Pretend you’re a pharmacy director at Health Plan USA (HPUSA). Your drug trend is increasing, and you’re looking for creative ways to manage costs and utilization. Someone at a conference mentioned that you should look at 340B as an opportunity, that the savings could be amazing. You know the pharmacy director at Urban Hospital (UH), who mentioned something at a meeting about participating in the 340B program. You wonder how you could work together to benefit both parties…

There’s no doubt that the 340B program offers substantial discounts to eligible non-profit hospitals and clinics across the U.S. But, for good reason. These facilities, often called the “safety net,” receive these discounts because they serve a higher percentage of indigent and uninsured Americans than other providers. Safety net facilities use the savings provided by 340B program discounts to expand and enhance care, meeting the government’s intent to “stretch scarce Federal resources as far as possible, reaching more eligible patients and providing more comprehensive services.” Community health clinics provide free or subsidized drug programs, and hospitals use their savings to provide charity care and operate clinics in low-income neighborhoods.

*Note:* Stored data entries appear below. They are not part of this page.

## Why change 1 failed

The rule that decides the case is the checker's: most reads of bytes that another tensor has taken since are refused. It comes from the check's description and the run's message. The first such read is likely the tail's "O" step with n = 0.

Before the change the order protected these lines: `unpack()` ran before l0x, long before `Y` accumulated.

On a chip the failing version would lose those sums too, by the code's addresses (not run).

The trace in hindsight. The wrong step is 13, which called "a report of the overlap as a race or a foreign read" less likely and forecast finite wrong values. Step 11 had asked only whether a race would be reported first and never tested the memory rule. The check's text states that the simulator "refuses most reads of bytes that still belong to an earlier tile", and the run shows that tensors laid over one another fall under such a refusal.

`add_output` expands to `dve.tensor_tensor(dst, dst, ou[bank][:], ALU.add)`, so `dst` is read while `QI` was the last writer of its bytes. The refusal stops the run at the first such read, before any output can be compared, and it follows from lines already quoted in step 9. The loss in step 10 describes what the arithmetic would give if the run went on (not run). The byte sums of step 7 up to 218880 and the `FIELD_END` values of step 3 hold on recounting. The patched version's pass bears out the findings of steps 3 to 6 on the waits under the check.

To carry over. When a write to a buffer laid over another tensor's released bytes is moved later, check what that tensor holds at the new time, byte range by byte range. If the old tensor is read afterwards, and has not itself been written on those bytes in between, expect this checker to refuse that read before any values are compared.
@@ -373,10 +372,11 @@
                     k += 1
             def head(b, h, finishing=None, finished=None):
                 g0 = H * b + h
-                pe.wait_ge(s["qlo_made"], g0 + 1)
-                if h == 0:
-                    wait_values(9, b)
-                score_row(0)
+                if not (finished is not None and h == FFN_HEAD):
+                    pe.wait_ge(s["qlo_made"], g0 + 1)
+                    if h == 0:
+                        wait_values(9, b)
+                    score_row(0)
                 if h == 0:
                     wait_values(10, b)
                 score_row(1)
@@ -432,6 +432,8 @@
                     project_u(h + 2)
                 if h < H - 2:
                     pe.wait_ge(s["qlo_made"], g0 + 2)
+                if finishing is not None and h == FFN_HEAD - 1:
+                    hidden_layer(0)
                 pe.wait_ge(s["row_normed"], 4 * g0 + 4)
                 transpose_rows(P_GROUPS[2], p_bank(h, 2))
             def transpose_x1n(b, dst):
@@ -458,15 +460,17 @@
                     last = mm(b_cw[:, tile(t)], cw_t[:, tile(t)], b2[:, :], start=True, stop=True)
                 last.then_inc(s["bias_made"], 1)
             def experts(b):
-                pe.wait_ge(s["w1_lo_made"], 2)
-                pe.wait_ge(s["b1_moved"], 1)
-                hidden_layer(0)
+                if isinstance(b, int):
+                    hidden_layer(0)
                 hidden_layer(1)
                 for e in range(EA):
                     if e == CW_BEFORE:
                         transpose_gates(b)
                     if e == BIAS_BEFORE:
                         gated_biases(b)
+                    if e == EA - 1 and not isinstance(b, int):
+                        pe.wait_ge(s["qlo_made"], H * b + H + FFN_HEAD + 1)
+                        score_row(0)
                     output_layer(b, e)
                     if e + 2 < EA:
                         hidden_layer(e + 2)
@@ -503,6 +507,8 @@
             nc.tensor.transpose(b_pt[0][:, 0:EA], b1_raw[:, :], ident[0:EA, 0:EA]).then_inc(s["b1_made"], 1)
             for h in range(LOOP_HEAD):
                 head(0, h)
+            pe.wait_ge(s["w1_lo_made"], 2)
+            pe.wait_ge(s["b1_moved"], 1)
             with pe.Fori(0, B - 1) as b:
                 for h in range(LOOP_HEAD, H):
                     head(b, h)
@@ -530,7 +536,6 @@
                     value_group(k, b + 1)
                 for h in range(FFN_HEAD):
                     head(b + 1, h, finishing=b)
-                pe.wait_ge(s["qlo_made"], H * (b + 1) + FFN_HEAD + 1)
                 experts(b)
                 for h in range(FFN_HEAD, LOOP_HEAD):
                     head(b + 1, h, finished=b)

There are several types of 340B-eligible facilities, or “covered entities.” These include large urban hospitals (often academic medical centers), small-to-midsize rural hospitals, community health clinics, HIV/AIDS clinics, hemophilia treatment centers and other less common condition-specific clinics. Hospitals qualify because they treat more patients covered by Medicaid, Medicare or SSI than the average hospital. Clinics qualify because of the nature of their Federal grants. Together, there are over 33,000 unique covered entities that participate in the 340B program.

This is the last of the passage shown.